This work concerns itself with professional programs working on real software. Designs will be evaluated not on their own merits, but considering their usefulness on actual programs. That said, research does not require complete, robust, and scalable implementations but can be fruitfully applied to prototypes or even non-interactive designs. The principles thus learned must be applicable, however, to the construction of commercial-quality software.
A draft of my thesis proposal, written in bed between 4 and 5 a.m.
Writing a computer program is like trying to assemble a grandfather clock, blindfolded, without being sure that one has all the parts. That is, it requires the coordination of countless intricate pieces with no good way of observing the functioning of the whole. Put one tiny part in the wrong place and everything stops, but you can only discover the error by probing each part of the system in turn, memorizing the numerous linkages, combinations, and movements. It's a wonder any programs ever work.
Software needn't be so. No physical constraints govern the arrangement of its components. Nothing need be hidden from view behind a decorative covering. Only our ingenuity limits the number of ways we can recombine different pieces, the tools we can use on them, the ways we look at their operation. As Fred Brooks has said, “the programmer, like the poet, works only slightly removed from pure though-stuff. He builds his castles in the air, from the air, creating by exertion of the imagination.”
It falls to us, then, the makers and users of programming languages, libraries, environments, to decide which tools we need, how they should function, and what they should look like. The ones we have now are just starting to adjust their forms to the problems we are trying to solve and the behaviors we are trying to understand. Originally, they were primitive, general-purpose instruments: the text editor knew nothing of the programming language; the operating system cared little for one's source code. Now connections are beginning to form: editors display variables in a different color from strings, comments with less saturation than function calls; a program crash often comes with a list of the lines of code immediately preceding the disaster; syntax errors in a source file get a squiggly red underline as you type; one can edit the code of a running program; even record every function called, variable modified, input received.

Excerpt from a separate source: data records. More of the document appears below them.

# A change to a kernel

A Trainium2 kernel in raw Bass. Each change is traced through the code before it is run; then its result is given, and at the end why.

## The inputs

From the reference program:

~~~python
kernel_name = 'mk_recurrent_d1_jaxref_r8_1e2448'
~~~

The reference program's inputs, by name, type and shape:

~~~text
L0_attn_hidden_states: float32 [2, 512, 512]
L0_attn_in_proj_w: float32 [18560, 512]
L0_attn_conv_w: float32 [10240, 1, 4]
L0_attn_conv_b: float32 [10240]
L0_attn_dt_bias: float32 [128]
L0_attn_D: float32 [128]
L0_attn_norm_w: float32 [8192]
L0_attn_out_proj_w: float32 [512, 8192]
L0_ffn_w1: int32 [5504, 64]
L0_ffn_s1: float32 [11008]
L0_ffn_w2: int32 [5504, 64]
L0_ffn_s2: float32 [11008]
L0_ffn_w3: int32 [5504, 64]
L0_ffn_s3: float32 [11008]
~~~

And yet, there is no equivalent to opening the case of the clock and watching it tick out the seconds, swaying pendulum letting rotate a gear, that regulating the revolutions of another, slower, one, and that a third, and a fourth, chains driving the hands from behind, the whole ballet powered by a slowly descending weight. We cannot watch a whole program at work.
Of course, there are difficulties. Software is orders of magnitude more complex than even the most intricate clock. It is made of text - words that become meaningless at a distance. It runs inconceivably fast, so that we cannot possibly examine each of its actions individually. It is made of heterogeneous parts, written by different people in different languages with varying degrees of secrecy. It is written under pressure, changed often, and required to work under wide-ranging conditions, with a menagerie of accessories and managers.
Still, reasons exist for hope. As computers get faster and the complexity of their software increases, so too do the resources it offers us to understand and assemble our code. We constantly find new abstractions that allow programmers to work at higher and higher levels, and to reuse more and more mature technology. As we learn that programmers are people too, we can successfully apply to them many of the principles that help ordinary people use all types of software.
As a programmer and interaction designer, I want to continue to do just that - apply HCI techniques and principles to the design of programming tools. To create scenarios that illuminate the tasks, needs, and capabilities of programmers. To design tools that account for those factors. To test and refine those designs. To point out areas in which even faster machines or smarter algorithms are needed. To help expose the inner workings of our programs. To build better castles in the air.